Well, the review lands on the table today and the message coming out of  NBN Co executive chairman Ziggy Switkowski last week at the Senate Select Committee was less than enthusiastic.

“We are not on target to deliver anything at this stage,” Dr Switkowski said.

Turnbull is right about one thing. When it comes to the NBN, political considerations continue to trump any meaningful discussion on Australia’s broadband future.

Shifting goalposts and fudging numbers

While Labor and the Coalition continue to pivot around their ideological differences, neither is willing to concede that delivering a NBN, whether it’s Fibre to the Premises (FTTP) or FTTN, is not simply a matter of setting timetables or debating the virtues of copper vs fibre.

Speaking of timetables, there’s growing recognition within the Coalition and NBN Co ranks that the 2016 timetable is in serious trouble. There’s simply too much to do and it’s hard to see how NBN Co can soften this blow. The 2019 deadline to have 90 per cent of homes at 50 megabits per second is still achievable but it will require a lot of things to go to plan.

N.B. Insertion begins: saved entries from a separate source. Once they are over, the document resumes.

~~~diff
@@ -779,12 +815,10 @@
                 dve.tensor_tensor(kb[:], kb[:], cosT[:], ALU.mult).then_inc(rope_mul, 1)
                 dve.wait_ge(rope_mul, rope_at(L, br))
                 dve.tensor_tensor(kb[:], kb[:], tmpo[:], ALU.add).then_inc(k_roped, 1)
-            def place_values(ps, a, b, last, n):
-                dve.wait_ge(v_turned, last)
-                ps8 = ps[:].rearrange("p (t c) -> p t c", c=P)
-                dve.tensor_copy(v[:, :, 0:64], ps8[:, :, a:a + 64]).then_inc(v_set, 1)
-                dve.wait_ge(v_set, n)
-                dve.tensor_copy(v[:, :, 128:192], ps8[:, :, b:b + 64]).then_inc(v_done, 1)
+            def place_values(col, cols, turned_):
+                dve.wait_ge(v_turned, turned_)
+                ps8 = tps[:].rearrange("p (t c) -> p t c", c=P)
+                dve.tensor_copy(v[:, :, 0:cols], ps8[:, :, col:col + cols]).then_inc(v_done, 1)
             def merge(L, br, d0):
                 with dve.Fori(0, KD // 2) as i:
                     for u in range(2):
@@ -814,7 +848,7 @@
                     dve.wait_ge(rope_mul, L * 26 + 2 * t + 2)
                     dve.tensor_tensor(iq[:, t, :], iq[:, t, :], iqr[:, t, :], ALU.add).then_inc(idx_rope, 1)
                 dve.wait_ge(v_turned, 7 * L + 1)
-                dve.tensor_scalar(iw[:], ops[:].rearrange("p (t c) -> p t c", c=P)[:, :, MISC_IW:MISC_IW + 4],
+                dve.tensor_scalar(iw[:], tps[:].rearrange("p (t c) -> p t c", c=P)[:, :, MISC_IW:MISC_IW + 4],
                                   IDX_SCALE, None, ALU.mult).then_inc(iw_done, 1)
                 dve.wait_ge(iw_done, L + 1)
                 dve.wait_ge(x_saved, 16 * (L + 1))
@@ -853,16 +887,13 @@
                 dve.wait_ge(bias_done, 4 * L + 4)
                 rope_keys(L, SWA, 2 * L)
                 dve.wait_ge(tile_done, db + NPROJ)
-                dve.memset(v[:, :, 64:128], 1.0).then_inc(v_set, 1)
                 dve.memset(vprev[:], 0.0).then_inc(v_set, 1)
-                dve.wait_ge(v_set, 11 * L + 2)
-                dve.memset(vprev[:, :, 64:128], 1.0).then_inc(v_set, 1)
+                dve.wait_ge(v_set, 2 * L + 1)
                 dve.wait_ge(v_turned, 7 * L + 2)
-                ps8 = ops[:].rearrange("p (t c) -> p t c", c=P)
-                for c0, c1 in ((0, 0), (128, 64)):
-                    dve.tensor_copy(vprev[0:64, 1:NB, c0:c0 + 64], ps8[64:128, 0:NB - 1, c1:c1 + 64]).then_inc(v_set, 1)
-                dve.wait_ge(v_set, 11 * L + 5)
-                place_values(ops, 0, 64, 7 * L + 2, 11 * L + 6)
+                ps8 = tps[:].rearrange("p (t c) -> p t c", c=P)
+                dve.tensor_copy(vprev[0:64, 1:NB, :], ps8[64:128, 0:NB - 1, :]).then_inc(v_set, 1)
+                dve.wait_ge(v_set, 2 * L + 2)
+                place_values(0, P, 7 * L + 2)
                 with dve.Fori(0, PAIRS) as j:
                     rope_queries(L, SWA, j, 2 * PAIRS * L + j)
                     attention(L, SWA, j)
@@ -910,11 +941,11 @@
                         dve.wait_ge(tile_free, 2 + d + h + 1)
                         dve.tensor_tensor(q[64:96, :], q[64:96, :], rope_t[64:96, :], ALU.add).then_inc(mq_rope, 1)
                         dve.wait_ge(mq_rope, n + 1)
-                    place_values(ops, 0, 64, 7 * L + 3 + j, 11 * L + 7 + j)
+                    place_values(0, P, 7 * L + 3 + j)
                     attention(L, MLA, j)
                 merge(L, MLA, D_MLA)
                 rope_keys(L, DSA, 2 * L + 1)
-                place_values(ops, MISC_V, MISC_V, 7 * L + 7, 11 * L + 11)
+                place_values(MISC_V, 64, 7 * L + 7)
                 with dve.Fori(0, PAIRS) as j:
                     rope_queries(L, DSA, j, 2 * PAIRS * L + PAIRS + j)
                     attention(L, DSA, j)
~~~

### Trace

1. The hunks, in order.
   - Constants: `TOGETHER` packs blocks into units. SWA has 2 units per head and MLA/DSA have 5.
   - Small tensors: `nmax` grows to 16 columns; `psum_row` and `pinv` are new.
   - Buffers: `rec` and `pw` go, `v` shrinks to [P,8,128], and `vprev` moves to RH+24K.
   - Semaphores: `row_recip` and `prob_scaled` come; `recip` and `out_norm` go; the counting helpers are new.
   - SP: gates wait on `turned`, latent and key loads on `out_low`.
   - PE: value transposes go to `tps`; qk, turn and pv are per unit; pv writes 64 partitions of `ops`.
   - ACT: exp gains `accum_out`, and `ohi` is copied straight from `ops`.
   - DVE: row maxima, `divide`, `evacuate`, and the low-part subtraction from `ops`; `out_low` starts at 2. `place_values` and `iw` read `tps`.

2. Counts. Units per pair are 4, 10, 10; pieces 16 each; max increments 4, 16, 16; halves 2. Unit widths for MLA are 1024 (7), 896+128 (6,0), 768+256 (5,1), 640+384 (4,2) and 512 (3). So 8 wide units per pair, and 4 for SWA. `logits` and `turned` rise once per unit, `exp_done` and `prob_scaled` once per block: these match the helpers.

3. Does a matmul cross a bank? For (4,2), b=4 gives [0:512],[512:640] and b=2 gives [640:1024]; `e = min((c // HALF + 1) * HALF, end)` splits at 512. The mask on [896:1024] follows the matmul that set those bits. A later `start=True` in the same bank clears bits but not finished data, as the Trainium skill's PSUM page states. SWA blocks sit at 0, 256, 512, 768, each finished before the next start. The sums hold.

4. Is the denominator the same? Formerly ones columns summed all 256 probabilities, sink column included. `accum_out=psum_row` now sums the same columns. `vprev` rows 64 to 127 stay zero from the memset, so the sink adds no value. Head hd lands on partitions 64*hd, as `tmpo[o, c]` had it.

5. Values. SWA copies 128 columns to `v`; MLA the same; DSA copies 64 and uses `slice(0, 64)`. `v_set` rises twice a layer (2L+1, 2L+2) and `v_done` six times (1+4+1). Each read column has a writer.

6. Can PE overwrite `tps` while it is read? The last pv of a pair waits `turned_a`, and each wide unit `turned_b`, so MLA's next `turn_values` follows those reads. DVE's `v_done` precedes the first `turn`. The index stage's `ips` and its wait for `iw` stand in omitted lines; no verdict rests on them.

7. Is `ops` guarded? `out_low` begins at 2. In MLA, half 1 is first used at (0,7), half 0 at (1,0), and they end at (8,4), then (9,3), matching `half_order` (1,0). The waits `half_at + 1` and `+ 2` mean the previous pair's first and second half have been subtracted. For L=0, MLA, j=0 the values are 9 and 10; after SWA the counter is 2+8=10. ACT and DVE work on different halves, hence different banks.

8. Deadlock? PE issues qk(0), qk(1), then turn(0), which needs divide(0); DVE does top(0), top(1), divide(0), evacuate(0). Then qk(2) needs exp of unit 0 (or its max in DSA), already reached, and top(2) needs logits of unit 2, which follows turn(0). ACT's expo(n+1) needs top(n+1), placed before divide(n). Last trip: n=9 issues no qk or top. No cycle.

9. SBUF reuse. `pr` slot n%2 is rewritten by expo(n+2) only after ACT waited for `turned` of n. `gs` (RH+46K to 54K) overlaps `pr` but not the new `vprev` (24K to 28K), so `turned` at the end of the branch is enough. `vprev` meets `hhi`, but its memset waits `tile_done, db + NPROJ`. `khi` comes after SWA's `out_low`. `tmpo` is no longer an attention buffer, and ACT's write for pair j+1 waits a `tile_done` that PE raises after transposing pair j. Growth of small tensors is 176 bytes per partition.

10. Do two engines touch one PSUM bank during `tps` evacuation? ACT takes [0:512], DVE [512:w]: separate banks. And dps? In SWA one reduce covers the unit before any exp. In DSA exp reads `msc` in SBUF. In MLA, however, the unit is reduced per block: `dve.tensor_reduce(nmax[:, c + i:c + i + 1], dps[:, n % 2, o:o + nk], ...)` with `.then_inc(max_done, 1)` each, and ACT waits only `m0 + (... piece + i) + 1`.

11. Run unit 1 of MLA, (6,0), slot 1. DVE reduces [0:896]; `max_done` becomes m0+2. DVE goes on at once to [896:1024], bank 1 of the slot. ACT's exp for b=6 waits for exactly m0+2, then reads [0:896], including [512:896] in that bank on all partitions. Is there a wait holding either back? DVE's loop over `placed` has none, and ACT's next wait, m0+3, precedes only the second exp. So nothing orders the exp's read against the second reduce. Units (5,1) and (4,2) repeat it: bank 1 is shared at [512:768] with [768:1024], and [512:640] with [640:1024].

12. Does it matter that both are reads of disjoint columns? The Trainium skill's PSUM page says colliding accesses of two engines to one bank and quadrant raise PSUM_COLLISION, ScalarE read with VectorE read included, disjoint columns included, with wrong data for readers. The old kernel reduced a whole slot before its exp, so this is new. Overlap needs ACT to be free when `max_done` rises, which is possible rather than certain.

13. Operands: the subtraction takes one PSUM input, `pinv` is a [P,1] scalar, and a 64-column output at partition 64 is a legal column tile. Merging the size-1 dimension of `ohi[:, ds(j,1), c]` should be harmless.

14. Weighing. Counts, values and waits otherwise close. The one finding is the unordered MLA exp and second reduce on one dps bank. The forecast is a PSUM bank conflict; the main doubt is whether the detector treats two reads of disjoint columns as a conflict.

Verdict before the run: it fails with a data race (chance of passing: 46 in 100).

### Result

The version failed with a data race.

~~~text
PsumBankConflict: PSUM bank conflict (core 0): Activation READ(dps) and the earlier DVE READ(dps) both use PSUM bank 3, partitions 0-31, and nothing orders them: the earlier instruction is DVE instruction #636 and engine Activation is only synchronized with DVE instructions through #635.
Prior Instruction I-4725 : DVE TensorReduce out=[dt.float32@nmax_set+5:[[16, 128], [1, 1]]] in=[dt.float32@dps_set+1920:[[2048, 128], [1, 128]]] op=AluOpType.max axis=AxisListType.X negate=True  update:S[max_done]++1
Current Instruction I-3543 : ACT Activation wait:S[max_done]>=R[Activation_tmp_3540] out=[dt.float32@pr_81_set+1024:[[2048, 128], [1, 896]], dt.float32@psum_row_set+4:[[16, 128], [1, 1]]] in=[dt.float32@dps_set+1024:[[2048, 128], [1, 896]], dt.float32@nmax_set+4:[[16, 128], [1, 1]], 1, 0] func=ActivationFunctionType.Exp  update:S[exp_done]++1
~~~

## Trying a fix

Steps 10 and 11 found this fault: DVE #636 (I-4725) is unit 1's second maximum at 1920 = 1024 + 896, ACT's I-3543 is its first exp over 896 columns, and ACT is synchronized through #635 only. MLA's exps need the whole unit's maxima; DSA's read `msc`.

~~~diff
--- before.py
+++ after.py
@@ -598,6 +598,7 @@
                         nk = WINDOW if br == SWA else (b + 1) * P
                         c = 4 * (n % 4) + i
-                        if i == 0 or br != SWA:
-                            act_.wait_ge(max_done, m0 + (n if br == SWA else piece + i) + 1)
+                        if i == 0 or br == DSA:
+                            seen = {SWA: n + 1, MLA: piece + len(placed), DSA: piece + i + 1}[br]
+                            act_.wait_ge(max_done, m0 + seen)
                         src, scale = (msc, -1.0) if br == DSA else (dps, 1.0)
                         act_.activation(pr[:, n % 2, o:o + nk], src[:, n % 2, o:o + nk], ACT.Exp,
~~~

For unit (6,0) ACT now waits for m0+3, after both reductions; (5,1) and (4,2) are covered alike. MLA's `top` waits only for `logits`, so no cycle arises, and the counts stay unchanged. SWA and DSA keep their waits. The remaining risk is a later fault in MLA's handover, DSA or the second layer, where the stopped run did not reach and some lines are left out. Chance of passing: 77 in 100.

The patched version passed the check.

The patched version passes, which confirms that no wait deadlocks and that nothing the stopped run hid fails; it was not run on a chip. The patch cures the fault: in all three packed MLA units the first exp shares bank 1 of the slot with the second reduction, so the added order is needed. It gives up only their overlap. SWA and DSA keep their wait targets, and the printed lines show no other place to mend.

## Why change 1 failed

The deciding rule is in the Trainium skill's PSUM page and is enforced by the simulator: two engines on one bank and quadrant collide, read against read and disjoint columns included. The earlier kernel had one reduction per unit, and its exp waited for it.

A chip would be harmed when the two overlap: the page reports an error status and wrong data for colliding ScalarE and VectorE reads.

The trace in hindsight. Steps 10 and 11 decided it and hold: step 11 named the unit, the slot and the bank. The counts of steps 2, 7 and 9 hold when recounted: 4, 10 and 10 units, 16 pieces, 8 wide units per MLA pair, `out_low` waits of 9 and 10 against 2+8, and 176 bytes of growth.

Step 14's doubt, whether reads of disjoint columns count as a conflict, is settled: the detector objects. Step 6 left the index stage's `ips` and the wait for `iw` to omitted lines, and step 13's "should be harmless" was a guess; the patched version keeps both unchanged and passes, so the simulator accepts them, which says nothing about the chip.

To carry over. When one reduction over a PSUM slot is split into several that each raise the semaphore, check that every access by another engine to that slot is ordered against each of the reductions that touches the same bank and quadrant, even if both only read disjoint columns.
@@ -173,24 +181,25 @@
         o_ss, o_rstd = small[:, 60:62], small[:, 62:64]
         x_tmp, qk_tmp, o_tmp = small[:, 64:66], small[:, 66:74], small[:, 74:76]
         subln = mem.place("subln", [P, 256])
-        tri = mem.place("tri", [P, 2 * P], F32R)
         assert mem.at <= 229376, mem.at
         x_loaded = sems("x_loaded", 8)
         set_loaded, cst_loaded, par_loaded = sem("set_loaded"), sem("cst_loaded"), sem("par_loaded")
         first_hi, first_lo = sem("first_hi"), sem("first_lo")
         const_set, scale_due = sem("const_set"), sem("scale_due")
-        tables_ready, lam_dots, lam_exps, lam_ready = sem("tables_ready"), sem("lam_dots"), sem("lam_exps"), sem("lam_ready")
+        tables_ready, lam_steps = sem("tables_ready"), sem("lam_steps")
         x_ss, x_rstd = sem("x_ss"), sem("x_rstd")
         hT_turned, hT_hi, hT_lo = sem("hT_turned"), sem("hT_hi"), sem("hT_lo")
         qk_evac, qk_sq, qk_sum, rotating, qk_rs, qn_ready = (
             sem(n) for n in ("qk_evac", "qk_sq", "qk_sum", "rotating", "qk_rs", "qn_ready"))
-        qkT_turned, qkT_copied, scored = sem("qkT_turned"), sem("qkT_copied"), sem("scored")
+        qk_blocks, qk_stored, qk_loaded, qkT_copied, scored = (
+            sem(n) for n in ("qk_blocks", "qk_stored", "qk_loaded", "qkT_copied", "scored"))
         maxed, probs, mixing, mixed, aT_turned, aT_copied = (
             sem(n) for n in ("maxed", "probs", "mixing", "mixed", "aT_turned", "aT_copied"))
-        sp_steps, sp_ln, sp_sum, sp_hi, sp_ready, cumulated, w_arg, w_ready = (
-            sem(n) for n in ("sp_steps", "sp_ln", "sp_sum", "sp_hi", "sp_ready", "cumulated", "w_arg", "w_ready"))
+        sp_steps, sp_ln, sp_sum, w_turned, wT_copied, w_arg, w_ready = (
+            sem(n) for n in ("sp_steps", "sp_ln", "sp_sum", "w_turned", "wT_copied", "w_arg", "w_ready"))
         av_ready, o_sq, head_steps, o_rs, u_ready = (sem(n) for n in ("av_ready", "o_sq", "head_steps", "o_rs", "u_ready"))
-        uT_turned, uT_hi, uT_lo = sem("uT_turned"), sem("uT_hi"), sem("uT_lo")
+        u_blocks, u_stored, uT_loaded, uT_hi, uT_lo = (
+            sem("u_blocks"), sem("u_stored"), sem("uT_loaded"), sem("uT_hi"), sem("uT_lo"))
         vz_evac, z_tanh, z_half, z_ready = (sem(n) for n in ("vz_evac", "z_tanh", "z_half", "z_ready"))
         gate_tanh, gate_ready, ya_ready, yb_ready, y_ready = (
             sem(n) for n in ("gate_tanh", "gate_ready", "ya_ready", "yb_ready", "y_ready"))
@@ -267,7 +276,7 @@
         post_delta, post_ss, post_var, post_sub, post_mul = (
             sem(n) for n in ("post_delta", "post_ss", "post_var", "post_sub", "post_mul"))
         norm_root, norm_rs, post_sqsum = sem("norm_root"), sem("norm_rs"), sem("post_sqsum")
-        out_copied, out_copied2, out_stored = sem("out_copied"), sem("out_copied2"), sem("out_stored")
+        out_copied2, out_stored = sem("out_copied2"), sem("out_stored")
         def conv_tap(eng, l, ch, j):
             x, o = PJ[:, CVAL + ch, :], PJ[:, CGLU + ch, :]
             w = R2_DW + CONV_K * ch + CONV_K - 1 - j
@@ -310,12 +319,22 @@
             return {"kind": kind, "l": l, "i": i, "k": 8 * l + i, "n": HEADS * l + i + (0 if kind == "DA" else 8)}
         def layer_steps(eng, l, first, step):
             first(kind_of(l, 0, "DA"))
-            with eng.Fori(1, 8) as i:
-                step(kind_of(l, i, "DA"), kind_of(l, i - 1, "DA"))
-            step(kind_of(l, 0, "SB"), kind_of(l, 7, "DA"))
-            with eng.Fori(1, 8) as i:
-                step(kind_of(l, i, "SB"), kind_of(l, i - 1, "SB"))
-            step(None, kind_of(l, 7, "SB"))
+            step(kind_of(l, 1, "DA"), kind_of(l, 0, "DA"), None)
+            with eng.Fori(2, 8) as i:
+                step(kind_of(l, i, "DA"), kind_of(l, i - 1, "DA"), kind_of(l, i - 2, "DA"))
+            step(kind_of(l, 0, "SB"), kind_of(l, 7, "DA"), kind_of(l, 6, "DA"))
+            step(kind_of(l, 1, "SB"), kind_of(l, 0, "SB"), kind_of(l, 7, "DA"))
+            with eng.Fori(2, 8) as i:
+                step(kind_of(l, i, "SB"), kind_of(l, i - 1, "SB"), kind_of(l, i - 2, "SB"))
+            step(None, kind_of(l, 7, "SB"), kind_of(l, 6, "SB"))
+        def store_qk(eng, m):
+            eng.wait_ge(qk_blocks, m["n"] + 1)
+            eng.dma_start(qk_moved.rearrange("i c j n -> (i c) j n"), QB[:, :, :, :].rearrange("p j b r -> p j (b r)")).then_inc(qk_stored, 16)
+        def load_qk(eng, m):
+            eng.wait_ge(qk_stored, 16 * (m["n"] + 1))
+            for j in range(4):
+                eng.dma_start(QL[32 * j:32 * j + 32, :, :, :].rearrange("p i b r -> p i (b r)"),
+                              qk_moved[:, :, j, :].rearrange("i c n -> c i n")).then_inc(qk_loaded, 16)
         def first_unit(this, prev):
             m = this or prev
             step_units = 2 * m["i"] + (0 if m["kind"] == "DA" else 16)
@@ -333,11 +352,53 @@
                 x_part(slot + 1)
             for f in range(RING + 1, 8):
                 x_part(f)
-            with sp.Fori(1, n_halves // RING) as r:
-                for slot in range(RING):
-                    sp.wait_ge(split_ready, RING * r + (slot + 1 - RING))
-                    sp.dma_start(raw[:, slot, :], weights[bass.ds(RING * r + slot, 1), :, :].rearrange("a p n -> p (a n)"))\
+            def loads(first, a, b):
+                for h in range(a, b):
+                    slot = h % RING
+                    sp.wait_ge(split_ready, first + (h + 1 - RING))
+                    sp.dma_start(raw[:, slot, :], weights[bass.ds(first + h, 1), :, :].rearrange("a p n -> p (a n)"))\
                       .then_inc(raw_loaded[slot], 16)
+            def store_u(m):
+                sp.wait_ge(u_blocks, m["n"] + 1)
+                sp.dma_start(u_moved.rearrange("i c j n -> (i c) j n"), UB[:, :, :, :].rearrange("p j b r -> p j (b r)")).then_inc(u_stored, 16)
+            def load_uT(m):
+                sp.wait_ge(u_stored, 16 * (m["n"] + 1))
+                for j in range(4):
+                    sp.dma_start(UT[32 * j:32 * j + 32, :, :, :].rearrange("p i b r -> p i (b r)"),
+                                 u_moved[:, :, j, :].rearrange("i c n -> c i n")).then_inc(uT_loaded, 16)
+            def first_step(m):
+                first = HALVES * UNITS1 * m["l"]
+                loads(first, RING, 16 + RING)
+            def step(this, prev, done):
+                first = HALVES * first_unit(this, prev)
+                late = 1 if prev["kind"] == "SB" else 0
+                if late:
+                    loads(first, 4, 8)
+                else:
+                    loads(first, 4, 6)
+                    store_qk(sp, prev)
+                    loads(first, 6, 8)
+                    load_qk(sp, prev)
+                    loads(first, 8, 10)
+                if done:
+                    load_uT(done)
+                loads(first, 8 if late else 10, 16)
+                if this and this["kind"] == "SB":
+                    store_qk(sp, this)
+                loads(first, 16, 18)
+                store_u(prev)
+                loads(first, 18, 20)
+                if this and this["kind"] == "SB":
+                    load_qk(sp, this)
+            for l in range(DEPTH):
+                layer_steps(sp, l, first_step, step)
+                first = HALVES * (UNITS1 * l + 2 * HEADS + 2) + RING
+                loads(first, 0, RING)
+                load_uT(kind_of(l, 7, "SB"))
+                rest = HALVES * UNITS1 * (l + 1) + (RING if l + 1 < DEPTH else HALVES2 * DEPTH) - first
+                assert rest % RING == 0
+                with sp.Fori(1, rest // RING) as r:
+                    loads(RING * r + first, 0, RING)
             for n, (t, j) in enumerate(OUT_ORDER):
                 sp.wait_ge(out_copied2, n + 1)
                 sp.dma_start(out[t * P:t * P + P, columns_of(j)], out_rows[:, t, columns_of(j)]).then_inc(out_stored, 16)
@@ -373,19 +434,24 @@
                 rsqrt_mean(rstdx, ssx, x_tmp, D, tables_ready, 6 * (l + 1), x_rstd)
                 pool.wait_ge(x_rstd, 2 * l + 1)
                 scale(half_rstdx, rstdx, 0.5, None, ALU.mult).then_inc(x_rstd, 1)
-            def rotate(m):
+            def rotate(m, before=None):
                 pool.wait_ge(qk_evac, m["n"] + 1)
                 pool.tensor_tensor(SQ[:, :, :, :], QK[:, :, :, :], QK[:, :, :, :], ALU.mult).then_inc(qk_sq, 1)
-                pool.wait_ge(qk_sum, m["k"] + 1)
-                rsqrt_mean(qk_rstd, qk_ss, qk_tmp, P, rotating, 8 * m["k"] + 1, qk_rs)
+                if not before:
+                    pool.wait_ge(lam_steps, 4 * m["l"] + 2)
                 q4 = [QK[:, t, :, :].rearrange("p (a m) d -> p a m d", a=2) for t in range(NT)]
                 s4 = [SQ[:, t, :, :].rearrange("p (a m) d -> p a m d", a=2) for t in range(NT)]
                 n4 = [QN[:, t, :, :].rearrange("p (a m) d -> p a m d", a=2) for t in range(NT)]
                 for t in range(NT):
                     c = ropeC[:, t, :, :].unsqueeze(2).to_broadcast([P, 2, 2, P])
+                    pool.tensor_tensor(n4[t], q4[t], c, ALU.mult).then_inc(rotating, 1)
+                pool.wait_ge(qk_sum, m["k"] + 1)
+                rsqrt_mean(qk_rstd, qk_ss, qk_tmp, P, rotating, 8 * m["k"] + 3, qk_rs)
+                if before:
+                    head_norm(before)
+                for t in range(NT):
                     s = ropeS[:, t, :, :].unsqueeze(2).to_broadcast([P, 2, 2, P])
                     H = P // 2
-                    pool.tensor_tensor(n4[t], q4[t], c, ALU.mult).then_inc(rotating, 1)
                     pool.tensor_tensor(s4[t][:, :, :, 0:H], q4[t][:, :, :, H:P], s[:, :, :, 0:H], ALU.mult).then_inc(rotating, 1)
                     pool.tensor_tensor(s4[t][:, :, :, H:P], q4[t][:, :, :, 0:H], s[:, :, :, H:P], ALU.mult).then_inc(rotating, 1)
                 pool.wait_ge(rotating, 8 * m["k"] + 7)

While there is some doubt as to just how much of the recommendations in the strategic review will be revealed to the public, Malcolm Turnbull faces a critical decision, one that could definitively set him apart from his predecessor Stephen Conroy.

If the 2016 timetable is unachievable, then the Coalition would be well served to own up to it.

Moving the goalposts at a later date will only prove to be counterproductive. Shifting deadlines and fudging metrics, a game that Turnbull has so gleefully accused Labor of in the past, must not become a feature of the Coalition NBN.